29. The matrix as claimed in claim 20, wherein the means for encouraging the exchange of heat in the passages of the first zone are brazed to the plates of each passage.

30. The matrix as claimed in claim 20, wherein the passages of the second zone are each defined between two adjacent plates of the matrix.

31. The matrix as claimed in claim 20, wherein at least one planar element is arranged between each pair of adjacent plates, the planar element being parallel to the plates and dividing the space between two plates in the first zone to define the passages of the first zone.

32. The matrix as claimed in claim 20, wherein the passages of the first series and of the second series of the first zone have a height which is at least a factor of two smaller than the height of the passages of the second zone.

33. The matrix as claimed in claim 20, wherein the passages of the first zone are between at least one planar wall parallel to the plates and i) one of the plates or ii) another planar wall parallel to the plates.

34. The matrix as claimed in claim 20, further comprising a means for supplying all the passages of the second zone with the same fluid.

35. The matrix as claimed in claim 20, further comprising a means for sending gas from each passage of the second zone to just some of the passages of the first zone across the entire section.

36. The matrix as claimed in claim 20, wherein the second zone comprises a multitude of passages adjacent to one another.

37. An apparatus for separating a gas mixture having at least two components using a matrix as claimed in claim 20, the passages of the first zone each having a first end and a second end, the passages of the second zone each having a first end and a second end, the second ends of the passages of the first zone being juxtaposed with the first ends of the passages of the second zone, the apparatus comprising a means for sending the cooled and purified gas mixture into the second ends of at least the majority of the passages of the second zone, a means for extracting a liquid enriched in one component of the gas mixture from the second ends of the passages, as well as: i) a means for sending a refrigerating fluid into the first series of the passages of the first zone and a means for sending a gas that is to be condensed into the second series of the passages of the first zone and/ori) a means for sending a heating fluid into the first series of the passages of the first zone and a means for sending a liquid that is to be vaporized into the second series of the passages of the first zone.

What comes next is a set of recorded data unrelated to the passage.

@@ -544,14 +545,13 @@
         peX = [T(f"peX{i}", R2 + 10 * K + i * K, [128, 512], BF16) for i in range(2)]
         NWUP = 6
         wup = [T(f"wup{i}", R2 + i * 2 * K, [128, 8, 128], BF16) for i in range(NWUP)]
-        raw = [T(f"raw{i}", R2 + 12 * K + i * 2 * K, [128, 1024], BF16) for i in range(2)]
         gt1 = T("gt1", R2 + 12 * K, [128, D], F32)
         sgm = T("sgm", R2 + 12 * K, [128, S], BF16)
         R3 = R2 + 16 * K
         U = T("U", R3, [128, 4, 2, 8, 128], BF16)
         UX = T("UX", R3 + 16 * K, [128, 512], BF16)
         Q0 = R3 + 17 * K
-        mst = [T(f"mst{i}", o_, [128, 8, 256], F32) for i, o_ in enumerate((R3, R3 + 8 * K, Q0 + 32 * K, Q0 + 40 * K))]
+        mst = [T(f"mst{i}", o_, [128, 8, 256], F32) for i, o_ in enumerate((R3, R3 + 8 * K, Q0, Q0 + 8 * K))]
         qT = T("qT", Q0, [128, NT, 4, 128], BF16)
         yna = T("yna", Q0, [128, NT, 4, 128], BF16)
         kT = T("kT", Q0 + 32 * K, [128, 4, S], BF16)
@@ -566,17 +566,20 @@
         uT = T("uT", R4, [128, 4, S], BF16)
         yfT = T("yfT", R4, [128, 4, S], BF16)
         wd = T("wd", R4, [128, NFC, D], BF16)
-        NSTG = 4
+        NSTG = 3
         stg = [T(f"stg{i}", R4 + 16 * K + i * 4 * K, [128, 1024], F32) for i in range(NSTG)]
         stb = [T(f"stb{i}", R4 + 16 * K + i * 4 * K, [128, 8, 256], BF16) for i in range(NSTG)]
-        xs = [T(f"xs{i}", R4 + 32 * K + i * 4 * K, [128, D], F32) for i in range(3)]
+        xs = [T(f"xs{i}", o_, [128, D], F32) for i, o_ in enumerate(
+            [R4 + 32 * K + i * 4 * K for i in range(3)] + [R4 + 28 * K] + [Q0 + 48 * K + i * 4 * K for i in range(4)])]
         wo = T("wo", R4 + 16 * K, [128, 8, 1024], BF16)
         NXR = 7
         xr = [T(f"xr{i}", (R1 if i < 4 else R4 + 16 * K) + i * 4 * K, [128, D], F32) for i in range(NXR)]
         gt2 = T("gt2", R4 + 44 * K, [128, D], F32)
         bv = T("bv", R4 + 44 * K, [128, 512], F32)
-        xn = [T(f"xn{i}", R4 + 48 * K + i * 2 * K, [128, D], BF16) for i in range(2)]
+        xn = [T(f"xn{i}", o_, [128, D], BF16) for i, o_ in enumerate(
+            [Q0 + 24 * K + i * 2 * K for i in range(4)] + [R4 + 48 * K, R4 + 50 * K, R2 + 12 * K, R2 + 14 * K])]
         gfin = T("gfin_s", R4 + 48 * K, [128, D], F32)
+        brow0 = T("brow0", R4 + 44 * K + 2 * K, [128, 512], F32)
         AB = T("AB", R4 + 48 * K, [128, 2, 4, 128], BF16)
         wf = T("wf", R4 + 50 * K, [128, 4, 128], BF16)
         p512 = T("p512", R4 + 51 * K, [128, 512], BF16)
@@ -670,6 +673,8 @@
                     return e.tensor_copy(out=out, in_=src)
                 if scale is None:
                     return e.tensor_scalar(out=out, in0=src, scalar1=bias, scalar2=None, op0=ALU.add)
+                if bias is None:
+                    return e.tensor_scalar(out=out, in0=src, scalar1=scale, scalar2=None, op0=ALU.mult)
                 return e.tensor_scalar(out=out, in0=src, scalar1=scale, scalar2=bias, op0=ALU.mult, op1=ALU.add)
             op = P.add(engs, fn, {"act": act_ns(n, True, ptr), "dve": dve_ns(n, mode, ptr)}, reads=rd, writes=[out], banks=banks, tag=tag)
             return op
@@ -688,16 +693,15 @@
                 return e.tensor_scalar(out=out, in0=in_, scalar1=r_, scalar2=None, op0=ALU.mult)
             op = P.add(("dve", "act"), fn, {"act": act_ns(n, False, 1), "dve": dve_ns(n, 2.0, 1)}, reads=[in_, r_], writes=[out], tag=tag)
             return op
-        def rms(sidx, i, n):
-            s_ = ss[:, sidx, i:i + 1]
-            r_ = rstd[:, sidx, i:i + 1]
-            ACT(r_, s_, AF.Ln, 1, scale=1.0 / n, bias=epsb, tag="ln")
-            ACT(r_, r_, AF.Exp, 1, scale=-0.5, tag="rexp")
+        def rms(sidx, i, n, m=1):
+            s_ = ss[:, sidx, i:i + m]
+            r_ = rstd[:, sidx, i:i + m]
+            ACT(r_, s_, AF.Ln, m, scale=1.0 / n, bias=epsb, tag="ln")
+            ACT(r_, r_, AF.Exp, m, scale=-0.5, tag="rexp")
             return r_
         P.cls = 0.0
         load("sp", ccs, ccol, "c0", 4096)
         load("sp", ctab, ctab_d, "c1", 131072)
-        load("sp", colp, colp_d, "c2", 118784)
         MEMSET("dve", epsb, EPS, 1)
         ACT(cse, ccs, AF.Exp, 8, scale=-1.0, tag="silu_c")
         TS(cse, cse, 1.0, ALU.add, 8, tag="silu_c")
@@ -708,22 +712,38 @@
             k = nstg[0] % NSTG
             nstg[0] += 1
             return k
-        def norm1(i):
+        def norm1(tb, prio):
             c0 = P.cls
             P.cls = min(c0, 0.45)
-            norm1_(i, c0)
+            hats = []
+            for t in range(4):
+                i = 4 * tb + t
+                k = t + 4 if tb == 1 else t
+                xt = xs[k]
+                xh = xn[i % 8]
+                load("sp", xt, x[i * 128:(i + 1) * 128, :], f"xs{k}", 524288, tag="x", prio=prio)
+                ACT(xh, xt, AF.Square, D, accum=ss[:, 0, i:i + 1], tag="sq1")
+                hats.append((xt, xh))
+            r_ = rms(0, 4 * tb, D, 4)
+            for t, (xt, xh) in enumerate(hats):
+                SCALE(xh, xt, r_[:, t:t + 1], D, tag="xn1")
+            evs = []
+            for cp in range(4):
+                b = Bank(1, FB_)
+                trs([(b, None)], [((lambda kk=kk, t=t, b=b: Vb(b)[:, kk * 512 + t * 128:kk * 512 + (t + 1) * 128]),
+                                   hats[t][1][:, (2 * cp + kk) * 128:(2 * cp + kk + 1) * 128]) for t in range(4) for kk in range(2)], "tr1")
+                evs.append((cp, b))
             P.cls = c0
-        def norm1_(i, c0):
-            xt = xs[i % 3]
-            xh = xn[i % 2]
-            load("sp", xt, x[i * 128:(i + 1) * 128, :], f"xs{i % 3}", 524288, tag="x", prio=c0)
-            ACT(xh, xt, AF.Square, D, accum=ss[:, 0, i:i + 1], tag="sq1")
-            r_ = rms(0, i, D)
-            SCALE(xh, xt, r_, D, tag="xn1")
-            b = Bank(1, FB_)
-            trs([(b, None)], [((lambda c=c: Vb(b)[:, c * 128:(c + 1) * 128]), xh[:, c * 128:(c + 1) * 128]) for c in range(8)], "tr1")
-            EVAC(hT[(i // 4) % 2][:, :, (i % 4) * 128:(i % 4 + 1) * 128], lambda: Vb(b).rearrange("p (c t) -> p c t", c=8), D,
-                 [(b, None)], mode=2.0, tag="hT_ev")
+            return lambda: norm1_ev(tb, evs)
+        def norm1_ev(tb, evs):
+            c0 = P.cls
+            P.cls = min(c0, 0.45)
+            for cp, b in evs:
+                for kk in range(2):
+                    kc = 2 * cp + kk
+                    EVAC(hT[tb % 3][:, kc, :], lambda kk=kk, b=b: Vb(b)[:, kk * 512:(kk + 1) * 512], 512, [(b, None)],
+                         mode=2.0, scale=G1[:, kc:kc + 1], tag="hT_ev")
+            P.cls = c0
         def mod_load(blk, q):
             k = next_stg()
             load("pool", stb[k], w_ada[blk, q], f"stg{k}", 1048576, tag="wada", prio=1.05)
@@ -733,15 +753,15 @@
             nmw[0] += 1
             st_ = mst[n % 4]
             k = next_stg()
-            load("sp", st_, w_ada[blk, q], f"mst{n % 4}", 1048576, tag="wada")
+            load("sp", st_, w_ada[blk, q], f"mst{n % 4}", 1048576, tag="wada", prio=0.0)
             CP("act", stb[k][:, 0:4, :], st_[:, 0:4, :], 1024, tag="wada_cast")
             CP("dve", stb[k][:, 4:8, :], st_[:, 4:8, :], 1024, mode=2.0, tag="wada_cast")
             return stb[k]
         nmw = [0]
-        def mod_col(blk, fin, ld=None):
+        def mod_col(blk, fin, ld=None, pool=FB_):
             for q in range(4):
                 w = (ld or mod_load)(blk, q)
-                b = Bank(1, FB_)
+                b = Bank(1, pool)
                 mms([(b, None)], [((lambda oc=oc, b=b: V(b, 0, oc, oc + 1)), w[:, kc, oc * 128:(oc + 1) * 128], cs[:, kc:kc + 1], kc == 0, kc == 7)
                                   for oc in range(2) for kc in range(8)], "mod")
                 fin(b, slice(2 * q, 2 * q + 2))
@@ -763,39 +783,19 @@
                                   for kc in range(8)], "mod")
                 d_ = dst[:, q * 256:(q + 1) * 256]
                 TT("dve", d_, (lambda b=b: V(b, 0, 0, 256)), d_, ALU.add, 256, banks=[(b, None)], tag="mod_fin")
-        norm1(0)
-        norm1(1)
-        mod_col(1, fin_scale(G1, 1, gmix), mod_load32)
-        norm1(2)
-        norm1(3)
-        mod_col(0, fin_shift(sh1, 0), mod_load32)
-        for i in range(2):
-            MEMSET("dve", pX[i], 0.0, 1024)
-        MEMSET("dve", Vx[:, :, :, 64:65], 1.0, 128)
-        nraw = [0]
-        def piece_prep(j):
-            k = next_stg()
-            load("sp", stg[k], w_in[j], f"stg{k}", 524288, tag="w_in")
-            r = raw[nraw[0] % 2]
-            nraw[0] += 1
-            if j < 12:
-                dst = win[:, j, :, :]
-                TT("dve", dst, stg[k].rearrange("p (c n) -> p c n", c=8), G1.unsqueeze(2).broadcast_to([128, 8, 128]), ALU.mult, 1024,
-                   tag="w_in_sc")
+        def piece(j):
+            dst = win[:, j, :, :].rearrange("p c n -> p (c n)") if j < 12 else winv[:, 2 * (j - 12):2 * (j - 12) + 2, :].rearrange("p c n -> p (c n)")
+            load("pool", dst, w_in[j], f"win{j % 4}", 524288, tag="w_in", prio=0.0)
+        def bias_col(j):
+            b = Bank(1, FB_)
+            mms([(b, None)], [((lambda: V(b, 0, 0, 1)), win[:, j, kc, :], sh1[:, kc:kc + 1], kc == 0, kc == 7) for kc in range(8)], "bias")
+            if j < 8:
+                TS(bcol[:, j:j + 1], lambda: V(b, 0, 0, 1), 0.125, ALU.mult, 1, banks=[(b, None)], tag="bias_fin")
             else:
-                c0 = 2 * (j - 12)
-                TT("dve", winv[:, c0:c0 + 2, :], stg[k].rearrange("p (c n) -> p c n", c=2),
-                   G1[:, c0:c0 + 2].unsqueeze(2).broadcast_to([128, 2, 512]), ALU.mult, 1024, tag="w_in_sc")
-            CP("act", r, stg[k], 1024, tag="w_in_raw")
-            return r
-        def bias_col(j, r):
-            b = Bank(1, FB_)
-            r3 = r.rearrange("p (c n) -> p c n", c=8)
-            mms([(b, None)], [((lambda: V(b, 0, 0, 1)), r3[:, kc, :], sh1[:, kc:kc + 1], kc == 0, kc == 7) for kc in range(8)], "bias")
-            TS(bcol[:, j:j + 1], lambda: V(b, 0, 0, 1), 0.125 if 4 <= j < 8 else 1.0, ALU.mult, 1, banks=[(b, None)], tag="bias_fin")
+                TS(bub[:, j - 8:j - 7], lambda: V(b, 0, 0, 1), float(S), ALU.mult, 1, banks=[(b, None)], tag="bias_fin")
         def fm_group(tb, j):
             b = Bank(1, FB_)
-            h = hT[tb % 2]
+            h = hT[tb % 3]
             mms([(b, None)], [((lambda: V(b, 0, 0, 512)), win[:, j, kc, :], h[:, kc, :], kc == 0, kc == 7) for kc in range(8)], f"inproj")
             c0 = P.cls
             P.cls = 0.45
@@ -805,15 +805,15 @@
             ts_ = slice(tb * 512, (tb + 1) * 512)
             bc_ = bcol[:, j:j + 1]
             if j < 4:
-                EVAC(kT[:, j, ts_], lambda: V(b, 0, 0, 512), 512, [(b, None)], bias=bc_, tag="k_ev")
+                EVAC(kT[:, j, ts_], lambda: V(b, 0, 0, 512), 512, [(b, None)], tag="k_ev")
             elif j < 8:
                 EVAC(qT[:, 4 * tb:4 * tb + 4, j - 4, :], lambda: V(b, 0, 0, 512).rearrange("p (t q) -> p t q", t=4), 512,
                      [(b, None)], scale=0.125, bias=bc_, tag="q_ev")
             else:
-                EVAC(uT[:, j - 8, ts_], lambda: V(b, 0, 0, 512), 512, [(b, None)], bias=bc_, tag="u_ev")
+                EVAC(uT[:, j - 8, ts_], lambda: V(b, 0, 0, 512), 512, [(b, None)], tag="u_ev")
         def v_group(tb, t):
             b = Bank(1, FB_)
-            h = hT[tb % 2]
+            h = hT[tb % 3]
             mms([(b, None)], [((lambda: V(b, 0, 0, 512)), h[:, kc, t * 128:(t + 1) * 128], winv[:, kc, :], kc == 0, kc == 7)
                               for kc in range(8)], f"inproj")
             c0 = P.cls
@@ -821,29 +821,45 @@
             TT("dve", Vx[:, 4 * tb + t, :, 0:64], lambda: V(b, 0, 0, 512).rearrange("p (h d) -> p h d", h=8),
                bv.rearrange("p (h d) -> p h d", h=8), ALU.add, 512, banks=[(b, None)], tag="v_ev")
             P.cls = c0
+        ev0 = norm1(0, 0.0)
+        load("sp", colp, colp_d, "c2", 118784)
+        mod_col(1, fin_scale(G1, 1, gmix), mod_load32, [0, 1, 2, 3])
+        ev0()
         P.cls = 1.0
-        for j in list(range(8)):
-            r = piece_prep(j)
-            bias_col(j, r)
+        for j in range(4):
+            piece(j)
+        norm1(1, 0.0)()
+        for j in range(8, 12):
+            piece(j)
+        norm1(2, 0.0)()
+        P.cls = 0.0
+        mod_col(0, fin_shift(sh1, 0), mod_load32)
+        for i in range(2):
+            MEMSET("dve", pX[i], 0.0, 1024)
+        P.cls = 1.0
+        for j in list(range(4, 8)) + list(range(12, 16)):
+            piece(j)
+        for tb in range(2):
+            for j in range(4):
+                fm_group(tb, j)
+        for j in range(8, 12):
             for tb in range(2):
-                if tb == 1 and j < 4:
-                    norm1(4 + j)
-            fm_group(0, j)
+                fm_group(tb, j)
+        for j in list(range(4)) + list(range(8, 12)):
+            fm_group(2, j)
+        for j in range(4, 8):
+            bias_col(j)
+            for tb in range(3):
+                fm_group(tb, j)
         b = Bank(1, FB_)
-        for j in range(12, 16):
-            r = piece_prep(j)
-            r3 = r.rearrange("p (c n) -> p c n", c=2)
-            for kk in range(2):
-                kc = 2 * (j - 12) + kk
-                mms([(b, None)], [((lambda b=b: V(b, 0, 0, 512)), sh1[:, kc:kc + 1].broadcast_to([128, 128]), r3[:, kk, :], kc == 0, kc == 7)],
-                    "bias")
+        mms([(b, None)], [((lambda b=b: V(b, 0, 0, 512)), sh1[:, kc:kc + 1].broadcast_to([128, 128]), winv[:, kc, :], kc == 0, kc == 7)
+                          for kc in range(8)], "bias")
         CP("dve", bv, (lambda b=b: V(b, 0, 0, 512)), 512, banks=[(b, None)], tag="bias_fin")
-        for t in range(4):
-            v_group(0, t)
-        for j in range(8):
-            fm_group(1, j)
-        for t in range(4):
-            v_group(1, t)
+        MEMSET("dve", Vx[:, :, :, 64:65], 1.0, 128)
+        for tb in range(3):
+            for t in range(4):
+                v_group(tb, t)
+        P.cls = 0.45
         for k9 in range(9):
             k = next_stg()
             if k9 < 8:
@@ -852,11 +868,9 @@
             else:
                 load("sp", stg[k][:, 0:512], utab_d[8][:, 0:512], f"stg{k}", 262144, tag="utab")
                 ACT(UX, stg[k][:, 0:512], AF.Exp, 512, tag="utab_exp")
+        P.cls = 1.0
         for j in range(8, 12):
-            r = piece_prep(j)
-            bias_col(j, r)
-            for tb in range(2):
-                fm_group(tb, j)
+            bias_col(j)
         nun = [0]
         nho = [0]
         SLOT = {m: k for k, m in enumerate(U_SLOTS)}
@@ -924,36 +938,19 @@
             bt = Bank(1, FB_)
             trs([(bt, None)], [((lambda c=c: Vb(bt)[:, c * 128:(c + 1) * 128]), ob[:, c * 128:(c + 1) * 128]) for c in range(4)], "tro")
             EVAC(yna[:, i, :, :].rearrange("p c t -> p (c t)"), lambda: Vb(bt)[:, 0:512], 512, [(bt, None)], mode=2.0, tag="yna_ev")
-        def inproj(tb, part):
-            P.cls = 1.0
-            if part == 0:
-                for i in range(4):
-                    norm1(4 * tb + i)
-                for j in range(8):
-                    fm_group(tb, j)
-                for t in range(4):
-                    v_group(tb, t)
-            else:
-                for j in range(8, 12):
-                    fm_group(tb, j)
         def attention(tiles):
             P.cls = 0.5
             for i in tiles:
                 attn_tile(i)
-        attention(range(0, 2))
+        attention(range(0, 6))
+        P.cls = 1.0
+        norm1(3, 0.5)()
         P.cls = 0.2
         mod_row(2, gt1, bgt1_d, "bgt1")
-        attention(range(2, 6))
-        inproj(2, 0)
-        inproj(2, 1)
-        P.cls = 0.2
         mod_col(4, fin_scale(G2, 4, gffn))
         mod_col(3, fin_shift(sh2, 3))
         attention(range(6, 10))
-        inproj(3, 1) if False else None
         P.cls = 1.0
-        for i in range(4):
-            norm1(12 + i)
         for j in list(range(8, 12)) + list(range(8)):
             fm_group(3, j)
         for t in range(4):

38. A method for separating a gas mixture by cryogenic distillation wherein the distillation is performed by means of a matrix as described in claim 20 and wherein: i) A gas produced by the distillation of the gas mixture in the second zone condenses in the first zone through exchange of heat with a refrigerating fluid, and/orii) A liquid produced by the distillation of the gas mixture vaporizes in the second zone through exchange of heat with a heating fluid.